In Illness as Metaphor, Susan Sontag describes how we all have dual citizenship, in the kingdom of the sick and the kingdom of the well. But there is also the in-between space, which was where I found myself then, and where we all find ourselves now. The Covid-19 virus has left no one unscathed – whether you’ve had it and are suffering from the lingering, long-term effects, whether you’ve lost a loved one, whether you’re reeling from months of disruption and isolation. We’ve been forced into a heightened universal awareness of our mortality. The spectre of Covid hangs over us, dictating how we move through the world.

I recently got my second dose of the vaccine, and along with millions of others, I’m eagerly awaiting a return to gathering and hugging friends, to traveling and moving through the world mask-free. But I know from my own experience that in the wake of such a major life interruption, you can’t return to the pre-existing structures and ways of being. You can’t just fold back into old rhythms.

We have rites of passage that help us honour different phases of life and move from one to the next. Birthdays and barmitzvahs, weddings, baby showers, and funerals are all ritual experiences that help us bridge the distance between no longer and not yet. Re-entry after a traumatic experience like an illness, or a global pandemic for that matter, has no such clear ceremony.

In the aftermath of illness, I had to invent my own. Searching for a path forward, I embarked on a 15,000-mile solo road trip around the United States, traveling across 33 states, visiting 22 strangers who’d written to me while I was sick – I had been publishing pieces about my experiences while ill. I visited a schoolteacher in California grieving the death of her son. I visited a man on death row in Texas. I visited a teenager in Florida who was also recovering from cancer. These encounters taught me the importance of community. They also taught me that you can’t go back to how things were. Recovery becomes an act of discovery.

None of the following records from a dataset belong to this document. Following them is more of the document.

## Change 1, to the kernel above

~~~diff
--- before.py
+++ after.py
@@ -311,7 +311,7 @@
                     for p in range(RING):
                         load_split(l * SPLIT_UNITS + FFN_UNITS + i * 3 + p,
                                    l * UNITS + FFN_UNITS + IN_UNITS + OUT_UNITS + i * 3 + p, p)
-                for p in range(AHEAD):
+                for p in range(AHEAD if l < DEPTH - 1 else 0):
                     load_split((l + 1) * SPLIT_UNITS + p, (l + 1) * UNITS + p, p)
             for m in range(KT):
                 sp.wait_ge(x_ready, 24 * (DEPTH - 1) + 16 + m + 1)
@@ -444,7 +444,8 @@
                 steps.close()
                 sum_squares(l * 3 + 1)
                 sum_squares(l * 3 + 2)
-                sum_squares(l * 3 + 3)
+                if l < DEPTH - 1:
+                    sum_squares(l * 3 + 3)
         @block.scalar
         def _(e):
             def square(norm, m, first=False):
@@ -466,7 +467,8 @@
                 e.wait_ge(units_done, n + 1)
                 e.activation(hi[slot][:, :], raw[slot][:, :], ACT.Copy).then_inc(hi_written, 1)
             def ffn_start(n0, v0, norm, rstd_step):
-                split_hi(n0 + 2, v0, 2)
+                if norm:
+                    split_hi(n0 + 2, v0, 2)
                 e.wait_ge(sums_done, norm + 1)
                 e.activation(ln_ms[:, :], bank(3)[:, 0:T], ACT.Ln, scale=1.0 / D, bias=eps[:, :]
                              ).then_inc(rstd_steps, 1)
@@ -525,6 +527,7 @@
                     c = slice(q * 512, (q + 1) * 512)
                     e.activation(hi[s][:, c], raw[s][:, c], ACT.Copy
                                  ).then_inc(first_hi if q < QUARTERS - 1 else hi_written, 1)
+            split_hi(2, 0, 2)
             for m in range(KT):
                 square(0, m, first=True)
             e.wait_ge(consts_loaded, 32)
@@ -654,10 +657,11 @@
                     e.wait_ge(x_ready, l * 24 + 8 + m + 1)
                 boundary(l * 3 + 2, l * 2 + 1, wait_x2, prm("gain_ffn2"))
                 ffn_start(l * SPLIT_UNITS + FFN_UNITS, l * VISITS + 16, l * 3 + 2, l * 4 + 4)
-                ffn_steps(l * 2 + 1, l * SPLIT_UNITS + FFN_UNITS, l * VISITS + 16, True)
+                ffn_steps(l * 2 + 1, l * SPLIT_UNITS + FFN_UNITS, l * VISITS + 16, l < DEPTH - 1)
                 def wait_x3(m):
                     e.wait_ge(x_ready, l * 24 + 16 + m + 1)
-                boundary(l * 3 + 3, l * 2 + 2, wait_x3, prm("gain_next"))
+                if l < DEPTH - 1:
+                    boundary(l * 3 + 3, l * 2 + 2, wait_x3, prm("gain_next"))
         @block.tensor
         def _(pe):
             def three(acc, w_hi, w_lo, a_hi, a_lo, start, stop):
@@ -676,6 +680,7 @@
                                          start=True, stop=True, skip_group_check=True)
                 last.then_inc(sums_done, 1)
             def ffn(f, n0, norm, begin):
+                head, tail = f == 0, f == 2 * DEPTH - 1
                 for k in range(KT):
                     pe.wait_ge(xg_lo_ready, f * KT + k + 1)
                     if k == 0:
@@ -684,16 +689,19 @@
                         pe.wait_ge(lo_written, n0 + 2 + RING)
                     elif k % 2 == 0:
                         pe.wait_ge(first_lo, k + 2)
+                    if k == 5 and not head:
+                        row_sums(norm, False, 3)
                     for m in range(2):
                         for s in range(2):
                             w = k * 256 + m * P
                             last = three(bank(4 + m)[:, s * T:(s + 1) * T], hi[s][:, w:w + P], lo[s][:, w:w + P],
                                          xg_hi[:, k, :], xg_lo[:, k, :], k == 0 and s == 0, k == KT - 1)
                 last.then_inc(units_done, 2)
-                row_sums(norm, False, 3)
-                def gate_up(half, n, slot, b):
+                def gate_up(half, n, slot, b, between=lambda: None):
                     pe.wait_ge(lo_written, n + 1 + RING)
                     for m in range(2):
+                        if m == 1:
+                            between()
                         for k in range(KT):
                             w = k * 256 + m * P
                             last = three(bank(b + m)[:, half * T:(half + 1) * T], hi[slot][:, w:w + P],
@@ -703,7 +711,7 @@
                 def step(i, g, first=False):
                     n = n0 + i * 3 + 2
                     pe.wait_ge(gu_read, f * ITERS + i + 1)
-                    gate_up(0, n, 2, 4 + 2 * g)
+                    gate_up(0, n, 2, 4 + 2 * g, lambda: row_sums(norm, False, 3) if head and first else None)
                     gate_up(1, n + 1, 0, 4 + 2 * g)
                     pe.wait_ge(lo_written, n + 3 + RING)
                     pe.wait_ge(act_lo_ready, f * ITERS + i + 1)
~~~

I didn’t return from that road trip feeling “healed”. To be healed implies that there is some endpoint, rather than an ongoing process. I’ve been cancer-free for six years, but I still have a compromised immune system and still suffer from fatigue. I still feel hypervigilant. I still grieve for fellow cancer patients I befriended while in treatment who have died. And at the moment, I’m back to diligently wearing a face mask.

Maybe the most important thing I learned then, and that I’m relearning now, is our health is not binary. We are not well or unwell, not whole or broken. We all exist somewhere in the messy middle. Striving for some perfect state of wellness is futile. The key is to embrace the in-between, to make of the wilderness a home.